Dessa forma, verifica-se que os fundamentos apresentados pelo Magistrado sentenciante estão alinhados com o entendimento desta Turma Recursal, motivo pelo qual mantenho a sentença de procedência em parte por seus próprios fundamentos, nos termos do artigo 46 da Lei 9099/1995, de irretorquível constitucionalidade conforme reconhecido pela Supre Corte:
"EMENTA: EMBARGOS DE DECLARAÇÃO NO AGRAVO DE INSTRUMENTO. CONVERSÃO EM AGRAVO REGIMENTAL. INDENIZAÇÃO. AGRAVO REGIMENTAL AO QUAL SE NEGA PROVIMENTO. 1. Indenização. Impossibilidade da análise da legislação infraconstitucional e do reexame de provas (Súmula 279). 2. Competência dos Juizados Especiais. Complexidade da matéria. Controvérsia infraconstitucional. Precedentes. 3. Turma Recursal. Sentença mantida por seus próprios fundamentos. Inexistência de afronta ao art. 93, inc. IX, da Constituição da República. 4. Decisão de Ministro que determina a subida de recurso extraordinário para melhor exame não vincula outros Ministros do Supremo Tribunal Federal. A Turma converteu os embargos de declaração no agravo de instrumento em agravo regimental no agravo de instrumento, mas lhe negou provimento, nos termos do voto da Relatora. Unânime. Presidiu o julgamento o Ministro Ricardo Lewandowski. Ausente, justificadamente, o Ministro Marco Aurélio, Presidente. Não participou, justificadamente, deste julgamento o Ministro Carlos Britto. 1ª. Turma, 27.11.2007."

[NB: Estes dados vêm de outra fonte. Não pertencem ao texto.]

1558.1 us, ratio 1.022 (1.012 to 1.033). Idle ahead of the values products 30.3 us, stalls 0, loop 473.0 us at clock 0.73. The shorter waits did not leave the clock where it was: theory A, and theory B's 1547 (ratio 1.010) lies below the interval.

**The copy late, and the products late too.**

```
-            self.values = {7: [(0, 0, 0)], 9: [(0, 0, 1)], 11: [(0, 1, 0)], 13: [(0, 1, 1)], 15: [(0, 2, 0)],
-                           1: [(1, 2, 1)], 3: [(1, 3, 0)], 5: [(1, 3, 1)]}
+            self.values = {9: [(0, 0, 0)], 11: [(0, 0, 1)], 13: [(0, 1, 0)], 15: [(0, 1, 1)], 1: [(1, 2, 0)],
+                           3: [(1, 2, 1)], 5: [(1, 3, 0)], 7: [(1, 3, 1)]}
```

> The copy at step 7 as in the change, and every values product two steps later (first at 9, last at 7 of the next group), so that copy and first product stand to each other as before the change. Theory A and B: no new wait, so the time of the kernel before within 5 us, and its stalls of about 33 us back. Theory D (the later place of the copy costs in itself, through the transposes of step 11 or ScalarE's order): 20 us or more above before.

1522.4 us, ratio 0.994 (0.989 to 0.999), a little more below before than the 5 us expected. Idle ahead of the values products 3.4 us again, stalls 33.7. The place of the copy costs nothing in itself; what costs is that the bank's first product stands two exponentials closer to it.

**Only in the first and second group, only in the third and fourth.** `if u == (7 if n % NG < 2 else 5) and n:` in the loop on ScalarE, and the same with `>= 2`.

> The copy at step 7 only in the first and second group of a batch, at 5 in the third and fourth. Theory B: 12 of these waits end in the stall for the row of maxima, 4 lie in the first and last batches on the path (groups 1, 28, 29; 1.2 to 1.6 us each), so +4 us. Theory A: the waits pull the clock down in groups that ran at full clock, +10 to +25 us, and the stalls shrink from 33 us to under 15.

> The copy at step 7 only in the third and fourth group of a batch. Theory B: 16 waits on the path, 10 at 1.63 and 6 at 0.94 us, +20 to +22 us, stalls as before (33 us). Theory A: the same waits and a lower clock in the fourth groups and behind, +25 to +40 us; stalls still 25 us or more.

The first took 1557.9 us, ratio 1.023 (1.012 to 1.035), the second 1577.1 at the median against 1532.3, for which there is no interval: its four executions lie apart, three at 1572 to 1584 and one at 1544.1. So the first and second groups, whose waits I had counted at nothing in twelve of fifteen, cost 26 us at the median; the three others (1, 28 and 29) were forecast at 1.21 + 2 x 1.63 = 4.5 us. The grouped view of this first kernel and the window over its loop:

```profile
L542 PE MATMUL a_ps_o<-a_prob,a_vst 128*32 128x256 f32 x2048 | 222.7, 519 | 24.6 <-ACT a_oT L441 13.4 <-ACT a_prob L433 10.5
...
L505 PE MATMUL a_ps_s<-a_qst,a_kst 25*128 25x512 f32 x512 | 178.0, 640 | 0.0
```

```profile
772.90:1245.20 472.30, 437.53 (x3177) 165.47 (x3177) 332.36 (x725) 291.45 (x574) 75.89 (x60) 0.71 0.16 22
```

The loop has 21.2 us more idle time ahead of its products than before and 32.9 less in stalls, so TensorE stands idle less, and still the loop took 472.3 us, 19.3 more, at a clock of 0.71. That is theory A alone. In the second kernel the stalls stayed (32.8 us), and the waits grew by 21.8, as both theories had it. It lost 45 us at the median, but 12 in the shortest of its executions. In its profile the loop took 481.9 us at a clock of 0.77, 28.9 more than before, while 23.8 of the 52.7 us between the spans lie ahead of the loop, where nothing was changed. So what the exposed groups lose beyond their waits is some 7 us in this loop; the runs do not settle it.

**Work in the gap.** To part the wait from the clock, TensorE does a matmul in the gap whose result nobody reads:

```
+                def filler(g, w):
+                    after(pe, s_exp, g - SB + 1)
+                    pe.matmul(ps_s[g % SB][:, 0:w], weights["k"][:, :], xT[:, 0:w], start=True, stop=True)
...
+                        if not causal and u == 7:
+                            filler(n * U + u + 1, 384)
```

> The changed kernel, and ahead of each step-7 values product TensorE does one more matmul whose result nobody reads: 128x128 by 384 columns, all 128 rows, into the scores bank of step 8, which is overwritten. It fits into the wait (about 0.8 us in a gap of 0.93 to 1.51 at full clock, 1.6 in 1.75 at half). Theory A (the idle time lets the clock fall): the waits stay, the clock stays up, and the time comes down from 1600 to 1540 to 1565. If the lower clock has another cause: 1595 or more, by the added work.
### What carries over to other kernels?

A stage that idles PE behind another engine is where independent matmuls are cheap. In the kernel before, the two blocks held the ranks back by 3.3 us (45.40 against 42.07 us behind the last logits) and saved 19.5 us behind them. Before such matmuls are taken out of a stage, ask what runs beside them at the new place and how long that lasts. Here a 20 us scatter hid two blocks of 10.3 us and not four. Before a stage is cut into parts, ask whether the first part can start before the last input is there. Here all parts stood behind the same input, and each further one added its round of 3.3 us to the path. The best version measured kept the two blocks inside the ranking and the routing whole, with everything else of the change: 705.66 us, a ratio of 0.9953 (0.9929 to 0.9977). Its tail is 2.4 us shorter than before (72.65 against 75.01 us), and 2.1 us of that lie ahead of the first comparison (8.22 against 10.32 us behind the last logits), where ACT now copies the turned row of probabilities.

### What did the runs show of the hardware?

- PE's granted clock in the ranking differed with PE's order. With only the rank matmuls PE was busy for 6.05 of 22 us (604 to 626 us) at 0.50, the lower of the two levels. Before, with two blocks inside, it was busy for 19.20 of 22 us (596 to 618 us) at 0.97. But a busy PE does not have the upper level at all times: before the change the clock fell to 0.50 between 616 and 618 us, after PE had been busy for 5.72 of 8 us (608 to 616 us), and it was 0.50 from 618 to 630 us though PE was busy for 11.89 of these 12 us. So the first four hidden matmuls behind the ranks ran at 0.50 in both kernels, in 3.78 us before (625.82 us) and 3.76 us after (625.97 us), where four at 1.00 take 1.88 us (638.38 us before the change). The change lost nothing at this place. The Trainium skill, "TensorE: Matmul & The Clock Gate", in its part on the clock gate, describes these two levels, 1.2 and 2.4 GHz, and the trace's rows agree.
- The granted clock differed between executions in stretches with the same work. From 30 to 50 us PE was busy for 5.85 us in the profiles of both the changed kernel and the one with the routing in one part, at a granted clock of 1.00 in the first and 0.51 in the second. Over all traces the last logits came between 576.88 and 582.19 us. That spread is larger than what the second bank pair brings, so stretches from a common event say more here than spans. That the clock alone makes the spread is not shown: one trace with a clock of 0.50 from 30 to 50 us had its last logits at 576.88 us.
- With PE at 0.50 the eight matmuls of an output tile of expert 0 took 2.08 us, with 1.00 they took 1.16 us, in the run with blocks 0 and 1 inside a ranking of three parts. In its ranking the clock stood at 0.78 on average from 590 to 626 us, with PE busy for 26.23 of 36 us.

(AI-ED - EMB.DECL.NO AGRAVO DE INSTRUMENTO null, CÁRMEN LÚCIA, STF.)
Ante o exposto, conheço do recurso cível e nego-lhe provimento, nos termos da fundamentação acima apresentada.
Condeno a recorrente vencida ao pagamento de honorários advocatícios sucumbenciais, em favor do recorrido, fixados em 10% do valor atribuído à causa, suspendendo-lhe a exigibilidade na forma do Artigo 98, caput e §3º do Código de Processo Civil de 2015.
Submeto a presente decisão a REFERENDO DA TURMA. Certificado o trânsito em julgado, dê-se baixa na distribuição e encaminhem-se os autos ao Juizado de origem.
ACÓRDÃO
Acordam os membros da 2ª Turma Recursal dos Juizados Especiais Federais do Rio de Janeiro, por unanimidade, referendar a decisão supra. Votaram com o relator, Juiz Federal LUIZ CLAUDIO FLORES DA CUNHA, os Juízes Federais CLEYDE MUNIZ DA SILVA CARVALHO E RAFAEL ASSIS ALVES.